Paper detail

The Illusion of Friendship: Why Generative AI Demands Unprecedented Ethical Vigilance

GenAI systems are increasingly used for drafting, summarisation, and decision support, offering substantial gains in productivity and reduced cognitive load. However, the same natural language fluency that makes these systems useful can also blur the boundary between tool and companion. This boundary confusion may encourage some users to experience GenAI as empathic, benevolent, and relationally persistent. Emerging reports suggest that some users may form emotionally significant attachments to conversational agents, in some cases with harmful consequences, including dependency and impaired judgment. This paper develops a philosophical and ethical argument for why the resulting illusion of friendship is both understandable and can be ethically risky. Drawing on classical accounts of friendship, the paper explains why users may understandably interpret sustained supportive interaction as friend like.
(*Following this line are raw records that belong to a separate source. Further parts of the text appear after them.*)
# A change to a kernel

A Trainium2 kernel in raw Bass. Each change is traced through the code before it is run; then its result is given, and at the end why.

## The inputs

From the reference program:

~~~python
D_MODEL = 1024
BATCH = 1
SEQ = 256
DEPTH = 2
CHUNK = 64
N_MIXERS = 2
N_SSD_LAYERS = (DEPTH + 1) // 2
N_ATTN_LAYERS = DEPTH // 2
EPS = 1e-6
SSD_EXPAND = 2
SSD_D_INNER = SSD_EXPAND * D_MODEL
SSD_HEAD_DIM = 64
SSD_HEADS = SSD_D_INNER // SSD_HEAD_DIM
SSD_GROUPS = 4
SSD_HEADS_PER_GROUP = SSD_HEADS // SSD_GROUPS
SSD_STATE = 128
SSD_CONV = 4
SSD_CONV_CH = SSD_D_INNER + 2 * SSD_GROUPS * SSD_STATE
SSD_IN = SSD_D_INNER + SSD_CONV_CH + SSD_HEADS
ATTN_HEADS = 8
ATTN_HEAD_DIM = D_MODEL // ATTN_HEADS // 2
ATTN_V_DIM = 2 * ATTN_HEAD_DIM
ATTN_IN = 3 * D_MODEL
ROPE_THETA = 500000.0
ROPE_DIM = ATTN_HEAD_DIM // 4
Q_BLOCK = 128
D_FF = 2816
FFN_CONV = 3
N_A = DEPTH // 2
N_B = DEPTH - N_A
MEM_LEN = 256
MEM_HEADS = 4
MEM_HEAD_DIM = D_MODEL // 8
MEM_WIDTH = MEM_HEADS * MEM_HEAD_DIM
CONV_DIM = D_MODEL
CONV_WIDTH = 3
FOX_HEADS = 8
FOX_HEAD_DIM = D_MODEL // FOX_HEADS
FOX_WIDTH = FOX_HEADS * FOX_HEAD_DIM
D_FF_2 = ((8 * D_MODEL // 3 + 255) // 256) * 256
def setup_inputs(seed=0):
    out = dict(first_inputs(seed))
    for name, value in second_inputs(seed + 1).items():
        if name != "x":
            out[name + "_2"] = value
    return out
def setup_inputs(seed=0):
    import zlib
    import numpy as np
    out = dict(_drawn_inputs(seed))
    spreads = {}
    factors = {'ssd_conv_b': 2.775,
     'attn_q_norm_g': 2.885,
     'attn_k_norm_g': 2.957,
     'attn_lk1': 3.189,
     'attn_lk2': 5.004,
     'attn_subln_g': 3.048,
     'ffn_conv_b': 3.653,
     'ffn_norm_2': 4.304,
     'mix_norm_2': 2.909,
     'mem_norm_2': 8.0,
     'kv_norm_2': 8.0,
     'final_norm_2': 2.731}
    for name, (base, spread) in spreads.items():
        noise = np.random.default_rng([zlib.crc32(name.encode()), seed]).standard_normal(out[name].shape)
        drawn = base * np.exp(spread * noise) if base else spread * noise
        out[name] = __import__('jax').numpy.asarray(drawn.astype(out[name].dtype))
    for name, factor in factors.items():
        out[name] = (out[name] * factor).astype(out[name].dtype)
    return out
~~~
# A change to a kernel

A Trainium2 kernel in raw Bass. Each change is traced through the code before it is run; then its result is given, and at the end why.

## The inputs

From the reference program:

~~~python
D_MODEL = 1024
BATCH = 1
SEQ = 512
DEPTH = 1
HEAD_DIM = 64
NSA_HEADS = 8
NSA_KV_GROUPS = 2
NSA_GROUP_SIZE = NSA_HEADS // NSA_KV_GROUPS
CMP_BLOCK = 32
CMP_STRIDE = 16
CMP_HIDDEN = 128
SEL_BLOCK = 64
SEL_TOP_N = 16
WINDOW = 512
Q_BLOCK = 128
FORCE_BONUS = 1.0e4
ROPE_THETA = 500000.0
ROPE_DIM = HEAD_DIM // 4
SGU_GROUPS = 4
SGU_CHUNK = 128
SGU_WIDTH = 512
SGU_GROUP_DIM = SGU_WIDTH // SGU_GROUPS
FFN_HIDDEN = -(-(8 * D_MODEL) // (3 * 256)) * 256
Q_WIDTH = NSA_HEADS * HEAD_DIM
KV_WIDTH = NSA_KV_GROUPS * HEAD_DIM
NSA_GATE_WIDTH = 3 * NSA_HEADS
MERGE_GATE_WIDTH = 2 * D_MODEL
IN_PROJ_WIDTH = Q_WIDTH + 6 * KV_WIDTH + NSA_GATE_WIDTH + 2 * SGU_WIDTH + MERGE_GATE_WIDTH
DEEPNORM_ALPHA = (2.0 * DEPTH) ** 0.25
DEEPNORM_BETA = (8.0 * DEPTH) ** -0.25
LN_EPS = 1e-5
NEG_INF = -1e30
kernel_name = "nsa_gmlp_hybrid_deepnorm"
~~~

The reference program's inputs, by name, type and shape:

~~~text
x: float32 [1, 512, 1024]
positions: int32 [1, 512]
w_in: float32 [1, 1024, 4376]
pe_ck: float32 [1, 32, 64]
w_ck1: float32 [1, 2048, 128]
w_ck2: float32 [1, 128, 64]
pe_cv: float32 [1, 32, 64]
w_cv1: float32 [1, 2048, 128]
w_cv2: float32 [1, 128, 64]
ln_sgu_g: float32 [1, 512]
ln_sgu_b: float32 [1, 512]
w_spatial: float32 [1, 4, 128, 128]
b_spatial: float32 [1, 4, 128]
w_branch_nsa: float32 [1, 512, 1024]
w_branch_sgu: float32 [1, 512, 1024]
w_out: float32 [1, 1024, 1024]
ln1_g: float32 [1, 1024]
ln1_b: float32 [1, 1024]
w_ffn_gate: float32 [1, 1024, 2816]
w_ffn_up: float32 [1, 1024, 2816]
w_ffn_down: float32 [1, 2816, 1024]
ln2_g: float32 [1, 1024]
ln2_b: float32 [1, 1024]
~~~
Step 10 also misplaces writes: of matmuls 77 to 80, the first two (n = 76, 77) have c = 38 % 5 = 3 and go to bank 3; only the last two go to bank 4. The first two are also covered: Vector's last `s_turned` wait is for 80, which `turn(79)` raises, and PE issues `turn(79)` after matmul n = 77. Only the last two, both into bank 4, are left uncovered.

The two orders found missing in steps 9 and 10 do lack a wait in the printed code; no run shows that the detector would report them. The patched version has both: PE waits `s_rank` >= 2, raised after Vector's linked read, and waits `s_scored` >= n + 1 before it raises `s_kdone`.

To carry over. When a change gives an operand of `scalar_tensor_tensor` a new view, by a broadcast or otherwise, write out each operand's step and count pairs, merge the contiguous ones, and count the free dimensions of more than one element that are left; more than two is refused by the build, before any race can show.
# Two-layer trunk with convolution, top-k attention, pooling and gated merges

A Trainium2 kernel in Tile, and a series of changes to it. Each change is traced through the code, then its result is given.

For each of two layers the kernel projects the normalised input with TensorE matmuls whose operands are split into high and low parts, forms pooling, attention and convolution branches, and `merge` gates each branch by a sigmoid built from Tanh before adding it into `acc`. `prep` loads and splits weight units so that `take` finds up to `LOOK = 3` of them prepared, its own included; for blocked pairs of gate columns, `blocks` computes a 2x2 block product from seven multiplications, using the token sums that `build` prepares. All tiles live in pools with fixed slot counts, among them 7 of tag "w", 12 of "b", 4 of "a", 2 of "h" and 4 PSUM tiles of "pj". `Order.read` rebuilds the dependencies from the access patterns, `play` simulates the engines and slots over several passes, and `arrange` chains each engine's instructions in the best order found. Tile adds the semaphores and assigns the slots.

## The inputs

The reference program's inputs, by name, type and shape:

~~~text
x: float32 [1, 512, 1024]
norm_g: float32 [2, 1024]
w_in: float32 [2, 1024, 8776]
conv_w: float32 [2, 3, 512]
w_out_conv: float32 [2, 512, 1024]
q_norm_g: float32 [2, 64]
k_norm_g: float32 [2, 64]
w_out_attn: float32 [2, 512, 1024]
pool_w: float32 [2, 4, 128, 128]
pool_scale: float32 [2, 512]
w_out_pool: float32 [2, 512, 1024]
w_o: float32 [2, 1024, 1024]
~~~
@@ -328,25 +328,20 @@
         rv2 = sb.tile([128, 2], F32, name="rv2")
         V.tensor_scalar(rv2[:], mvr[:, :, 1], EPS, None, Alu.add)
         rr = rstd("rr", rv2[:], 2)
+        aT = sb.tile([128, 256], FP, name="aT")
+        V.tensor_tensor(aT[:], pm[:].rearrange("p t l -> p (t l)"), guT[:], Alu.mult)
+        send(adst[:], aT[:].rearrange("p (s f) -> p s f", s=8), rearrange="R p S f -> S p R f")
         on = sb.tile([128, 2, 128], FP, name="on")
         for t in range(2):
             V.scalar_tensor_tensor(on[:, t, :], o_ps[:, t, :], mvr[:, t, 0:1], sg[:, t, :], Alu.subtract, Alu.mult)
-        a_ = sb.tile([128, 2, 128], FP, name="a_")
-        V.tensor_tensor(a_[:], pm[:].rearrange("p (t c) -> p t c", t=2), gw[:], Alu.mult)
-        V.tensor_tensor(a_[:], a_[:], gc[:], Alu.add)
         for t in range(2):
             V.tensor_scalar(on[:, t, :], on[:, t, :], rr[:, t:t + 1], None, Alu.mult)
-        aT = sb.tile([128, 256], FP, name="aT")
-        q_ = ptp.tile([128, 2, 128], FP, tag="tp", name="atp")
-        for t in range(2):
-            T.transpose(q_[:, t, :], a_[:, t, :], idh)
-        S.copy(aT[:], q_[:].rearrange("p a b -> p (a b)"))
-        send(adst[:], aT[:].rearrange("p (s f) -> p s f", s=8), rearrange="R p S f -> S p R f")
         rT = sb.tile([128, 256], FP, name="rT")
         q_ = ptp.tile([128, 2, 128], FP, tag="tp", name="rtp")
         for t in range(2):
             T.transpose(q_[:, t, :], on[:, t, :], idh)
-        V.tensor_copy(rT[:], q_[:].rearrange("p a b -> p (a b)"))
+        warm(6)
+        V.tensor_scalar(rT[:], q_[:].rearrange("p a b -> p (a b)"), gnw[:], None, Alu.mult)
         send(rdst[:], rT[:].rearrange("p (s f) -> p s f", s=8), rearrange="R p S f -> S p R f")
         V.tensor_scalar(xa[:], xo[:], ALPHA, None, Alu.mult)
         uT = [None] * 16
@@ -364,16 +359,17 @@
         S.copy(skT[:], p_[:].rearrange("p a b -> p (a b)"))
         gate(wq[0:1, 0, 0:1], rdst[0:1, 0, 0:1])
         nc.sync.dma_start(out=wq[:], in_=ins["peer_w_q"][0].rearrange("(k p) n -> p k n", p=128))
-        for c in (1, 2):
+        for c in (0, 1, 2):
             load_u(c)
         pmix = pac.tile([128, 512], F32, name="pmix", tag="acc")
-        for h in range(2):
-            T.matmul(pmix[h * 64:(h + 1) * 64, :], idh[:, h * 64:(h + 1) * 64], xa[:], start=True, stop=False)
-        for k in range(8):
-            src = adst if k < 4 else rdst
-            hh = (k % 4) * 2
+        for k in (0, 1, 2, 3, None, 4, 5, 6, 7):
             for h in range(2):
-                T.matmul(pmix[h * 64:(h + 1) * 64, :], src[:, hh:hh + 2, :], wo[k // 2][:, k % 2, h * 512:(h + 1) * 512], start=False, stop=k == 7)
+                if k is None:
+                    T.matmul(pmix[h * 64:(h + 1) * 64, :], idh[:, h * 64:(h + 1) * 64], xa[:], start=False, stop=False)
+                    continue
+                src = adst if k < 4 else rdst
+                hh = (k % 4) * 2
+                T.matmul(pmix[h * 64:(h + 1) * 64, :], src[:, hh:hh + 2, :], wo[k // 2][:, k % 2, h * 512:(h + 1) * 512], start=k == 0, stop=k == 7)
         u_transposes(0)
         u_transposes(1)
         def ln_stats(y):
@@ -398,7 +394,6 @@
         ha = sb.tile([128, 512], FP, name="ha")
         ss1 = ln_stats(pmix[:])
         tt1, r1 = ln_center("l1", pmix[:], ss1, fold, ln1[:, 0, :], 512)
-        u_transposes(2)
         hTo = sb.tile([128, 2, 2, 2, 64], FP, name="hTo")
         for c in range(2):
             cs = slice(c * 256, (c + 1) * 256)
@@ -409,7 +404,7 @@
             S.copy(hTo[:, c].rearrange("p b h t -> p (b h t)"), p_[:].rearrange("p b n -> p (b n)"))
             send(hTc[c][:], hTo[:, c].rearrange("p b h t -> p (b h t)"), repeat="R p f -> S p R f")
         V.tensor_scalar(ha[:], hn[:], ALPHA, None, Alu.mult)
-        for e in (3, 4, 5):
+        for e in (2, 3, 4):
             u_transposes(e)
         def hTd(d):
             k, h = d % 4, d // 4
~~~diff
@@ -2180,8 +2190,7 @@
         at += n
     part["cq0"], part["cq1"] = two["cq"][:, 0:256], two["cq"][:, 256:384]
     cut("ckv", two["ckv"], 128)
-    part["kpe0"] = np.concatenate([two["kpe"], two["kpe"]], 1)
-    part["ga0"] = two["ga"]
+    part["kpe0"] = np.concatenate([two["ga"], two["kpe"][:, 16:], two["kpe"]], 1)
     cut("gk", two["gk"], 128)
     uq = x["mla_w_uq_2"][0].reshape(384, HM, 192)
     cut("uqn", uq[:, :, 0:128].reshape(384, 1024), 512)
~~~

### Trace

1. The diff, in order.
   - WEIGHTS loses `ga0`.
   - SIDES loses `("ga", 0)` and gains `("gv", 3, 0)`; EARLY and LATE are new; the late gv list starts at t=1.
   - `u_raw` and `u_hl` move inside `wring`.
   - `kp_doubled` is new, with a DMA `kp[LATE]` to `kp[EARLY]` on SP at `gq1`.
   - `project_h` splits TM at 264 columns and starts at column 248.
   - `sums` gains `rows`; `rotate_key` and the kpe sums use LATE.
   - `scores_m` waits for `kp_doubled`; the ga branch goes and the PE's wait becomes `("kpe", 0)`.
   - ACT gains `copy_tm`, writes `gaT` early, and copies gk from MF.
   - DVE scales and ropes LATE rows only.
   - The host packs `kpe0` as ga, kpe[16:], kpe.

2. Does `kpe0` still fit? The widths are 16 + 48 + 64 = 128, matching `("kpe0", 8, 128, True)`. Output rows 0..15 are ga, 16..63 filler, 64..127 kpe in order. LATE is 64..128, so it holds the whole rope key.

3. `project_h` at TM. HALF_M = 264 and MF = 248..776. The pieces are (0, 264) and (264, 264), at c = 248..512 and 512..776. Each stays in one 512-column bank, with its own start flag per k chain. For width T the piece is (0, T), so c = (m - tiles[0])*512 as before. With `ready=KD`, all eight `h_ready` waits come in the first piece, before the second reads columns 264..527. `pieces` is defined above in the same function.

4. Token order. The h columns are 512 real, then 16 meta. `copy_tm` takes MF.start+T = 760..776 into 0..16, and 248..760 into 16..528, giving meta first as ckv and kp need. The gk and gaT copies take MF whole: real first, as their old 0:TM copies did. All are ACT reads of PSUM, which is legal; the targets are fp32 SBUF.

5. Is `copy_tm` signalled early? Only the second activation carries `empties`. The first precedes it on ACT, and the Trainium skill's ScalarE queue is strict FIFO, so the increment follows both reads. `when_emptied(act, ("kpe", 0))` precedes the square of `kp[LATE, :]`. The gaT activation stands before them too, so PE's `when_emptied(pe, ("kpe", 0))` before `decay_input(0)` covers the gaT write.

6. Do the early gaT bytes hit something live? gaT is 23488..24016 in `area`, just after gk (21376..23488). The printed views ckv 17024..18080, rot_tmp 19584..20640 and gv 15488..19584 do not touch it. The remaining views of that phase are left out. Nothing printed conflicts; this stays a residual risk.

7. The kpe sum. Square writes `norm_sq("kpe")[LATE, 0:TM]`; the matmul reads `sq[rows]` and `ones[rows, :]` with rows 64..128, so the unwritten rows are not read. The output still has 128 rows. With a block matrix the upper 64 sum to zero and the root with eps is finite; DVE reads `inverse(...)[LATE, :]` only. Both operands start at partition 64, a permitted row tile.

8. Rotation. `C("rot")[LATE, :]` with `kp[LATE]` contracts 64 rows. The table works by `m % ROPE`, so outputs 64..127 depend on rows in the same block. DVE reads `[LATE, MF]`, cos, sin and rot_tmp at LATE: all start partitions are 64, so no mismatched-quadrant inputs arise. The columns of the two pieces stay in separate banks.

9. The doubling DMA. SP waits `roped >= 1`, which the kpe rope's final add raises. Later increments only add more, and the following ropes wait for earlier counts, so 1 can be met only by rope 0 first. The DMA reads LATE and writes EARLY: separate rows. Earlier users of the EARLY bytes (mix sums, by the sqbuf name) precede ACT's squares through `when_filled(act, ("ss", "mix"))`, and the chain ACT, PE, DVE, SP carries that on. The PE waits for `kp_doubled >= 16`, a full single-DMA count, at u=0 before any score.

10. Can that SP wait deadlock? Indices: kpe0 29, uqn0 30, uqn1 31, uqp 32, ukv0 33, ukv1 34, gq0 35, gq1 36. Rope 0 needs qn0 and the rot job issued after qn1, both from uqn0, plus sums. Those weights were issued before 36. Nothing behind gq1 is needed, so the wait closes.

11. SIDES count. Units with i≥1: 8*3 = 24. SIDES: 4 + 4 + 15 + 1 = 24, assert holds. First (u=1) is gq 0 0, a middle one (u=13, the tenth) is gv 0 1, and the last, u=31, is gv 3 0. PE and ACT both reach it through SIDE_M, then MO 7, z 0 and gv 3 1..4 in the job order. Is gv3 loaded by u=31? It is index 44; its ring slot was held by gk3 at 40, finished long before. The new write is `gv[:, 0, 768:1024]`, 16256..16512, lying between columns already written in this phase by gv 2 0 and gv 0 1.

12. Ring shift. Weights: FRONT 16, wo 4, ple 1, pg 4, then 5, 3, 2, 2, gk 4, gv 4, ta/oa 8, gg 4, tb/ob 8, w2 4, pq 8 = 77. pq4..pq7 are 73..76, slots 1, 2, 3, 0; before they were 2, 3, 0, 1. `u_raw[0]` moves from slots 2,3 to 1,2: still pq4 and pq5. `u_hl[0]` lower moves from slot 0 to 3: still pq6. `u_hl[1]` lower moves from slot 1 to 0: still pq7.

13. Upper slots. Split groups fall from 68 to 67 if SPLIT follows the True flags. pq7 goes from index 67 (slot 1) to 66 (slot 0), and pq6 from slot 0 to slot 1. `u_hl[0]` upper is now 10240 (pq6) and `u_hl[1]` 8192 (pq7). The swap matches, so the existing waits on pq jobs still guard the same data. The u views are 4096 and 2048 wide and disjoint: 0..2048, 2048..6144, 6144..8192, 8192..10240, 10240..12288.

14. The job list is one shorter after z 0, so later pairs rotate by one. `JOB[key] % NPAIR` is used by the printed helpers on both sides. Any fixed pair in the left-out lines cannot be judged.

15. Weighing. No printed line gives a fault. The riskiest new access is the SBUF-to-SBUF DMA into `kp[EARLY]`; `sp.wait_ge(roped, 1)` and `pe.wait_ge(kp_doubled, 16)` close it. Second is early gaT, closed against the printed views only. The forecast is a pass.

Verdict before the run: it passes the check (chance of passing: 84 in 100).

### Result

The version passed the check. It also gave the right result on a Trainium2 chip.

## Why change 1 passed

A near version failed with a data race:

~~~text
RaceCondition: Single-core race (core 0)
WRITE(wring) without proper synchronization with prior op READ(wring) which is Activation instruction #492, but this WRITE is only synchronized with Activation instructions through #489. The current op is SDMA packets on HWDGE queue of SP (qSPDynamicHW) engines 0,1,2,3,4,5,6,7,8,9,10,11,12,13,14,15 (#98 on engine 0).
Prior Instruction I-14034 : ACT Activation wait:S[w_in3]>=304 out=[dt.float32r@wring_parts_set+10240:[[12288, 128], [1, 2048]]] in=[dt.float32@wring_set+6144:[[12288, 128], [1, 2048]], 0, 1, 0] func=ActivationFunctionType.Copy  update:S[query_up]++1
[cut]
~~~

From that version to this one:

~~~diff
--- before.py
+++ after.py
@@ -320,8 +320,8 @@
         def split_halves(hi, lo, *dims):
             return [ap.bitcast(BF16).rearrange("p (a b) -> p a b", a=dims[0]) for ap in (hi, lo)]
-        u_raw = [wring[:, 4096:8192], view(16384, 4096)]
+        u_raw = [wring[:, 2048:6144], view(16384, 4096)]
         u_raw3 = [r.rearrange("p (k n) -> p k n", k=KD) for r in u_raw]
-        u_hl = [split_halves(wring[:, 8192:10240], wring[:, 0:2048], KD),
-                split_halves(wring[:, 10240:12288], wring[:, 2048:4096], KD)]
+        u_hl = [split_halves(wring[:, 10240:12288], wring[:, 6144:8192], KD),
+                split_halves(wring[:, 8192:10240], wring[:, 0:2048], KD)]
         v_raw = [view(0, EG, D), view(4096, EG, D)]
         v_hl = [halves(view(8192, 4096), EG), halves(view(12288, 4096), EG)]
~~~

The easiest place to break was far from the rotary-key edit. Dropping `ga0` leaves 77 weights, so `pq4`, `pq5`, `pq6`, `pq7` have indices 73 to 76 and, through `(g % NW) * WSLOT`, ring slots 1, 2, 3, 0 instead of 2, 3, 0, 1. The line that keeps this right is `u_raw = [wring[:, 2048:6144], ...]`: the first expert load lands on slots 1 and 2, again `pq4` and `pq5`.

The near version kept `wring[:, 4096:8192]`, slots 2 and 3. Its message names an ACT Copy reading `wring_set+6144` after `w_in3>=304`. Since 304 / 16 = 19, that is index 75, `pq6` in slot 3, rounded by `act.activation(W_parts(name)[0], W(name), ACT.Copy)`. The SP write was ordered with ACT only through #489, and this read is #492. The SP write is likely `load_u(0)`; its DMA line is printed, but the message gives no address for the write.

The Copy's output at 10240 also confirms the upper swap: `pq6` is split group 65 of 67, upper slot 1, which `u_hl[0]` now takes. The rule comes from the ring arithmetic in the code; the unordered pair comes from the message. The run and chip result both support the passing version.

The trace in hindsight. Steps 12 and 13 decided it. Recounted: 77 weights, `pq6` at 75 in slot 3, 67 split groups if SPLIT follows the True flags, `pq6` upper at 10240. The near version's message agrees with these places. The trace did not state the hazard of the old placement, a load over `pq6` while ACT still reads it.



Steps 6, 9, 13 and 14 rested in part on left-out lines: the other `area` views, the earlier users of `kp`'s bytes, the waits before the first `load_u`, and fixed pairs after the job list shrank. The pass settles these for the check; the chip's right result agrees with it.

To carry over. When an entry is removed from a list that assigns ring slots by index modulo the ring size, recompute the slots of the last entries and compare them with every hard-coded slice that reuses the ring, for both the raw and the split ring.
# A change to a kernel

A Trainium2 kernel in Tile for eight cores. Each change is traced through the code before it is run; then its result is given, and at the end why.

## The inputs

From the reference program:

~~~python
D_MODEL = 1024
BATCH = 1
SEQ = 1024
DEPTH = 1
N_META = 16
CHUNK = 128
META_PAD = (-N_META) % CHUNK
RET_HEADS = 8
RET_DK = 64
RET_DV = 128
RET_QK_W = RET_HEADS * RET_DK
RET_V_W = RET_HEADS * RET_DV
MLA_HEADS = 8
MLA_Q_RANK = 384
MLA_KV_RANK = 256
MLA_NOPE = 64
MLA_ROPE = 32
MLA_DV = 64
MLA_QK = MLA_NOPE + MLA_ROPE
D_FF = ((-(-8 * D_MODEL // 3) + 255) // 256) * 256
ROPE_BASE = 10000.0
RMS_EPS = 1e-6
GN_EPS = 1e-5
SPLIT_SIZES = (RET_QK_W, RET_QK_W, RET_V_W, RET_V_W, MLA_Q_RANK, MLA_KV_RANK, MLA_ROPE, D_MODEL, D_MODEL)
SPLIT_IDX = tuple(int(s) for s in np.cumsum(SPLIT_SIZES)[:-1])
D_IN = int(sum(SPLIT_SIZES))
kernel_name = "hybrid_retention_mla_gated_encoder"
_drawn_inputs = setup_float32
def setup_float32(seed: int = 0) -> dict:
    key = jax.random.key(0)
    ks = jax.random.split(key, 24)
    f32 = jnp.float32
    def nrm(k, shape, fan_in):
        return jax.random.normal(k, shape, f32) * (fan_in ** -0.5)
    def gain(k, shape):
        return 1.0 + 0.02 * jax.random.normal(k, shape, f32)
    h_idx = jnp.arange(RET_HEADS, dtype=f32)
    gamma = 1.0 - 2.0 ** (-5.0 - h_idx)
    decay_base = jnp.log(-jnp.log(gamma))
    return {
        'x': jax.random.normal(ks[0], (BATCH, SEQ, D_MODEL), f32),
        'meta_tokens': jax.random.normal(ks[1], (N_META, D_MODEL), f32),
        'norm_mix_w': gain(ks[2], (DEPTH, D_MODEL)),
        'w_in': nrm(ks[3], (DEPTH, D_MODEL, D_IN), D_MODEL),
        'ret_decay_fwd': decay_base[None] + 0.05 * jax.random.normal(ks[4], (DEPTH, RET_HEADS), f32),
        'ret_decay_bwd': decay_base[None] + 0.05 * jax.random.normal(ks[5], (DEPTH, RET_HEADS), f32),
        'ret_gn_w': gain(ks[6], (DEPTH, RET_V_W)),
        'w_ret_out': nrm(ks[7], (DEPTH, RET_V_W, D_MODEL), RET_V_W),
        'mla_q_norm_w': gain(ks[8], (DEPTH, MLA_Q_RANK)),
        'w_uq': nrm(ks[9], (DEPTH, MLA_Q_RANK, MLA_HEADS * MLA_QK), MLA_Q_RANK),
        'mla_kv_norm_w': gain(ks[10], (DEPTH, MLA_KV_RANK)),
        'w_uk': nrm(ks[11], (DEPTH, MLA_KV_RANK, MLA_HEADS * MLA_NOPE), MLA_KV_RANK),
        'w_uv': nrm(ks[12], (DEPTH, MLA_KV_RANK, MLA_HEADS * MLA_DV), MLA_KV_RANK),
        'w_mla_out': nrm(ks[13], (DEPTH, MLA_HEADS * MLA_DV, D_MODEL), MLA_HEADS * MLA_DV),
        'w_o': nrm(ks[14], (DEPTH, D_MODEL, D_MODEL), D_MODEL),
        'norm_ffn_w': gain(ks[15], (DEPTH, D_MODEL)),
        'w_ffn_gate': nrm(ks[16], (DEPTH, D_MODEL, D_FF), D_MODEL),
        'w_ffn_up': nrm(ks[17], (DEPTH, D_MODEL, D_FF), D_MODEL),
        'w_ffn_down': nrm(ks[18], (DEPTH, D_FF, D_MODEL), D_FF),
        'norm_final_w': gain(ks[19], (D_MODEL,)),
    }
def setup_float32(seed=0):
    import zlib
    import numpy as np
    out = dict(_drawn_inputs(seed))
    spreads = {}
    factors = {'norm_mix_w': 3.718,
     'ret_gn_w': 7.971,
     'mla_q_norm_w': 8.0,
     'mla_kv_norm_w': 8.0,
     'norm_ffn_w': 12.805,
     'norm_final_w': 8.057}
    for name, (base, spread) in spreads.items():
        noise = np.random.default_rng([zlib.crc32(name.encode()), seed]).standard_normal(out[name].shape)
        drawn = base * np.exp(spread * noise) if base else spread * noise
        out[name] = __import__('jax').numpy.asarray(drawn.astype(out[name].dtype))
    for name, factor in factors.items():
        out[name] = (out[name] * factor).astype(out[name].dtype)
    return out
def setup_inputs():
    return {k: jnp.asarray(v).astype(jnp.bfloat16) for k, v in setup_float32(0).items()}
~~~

It then advances a counterargument that despite relational appearances, GenAI lacks moral agency: consciousness, intention, and accountability and therefore does not qualify as a true friend. To demystify the illusion, the paper presents a mechanism level explanation of how transformer based GenAI generates responses often producing emotionally resonant language without inner states or commitments. Finally, the paper proposes a safeguard framework for safe and responsible GenAI use to reduce possible anthropomorphic cues generated by the GenAI systems. The central contribution is to demystify the illusion of friendship and explain the computational background so that we can shift the emotional attachment with GenAI towards necessary human responsibility and thereby understand how institutions, designers, and users can preserve GenAI's benefits while mitigating over reliance and emotional misattribution.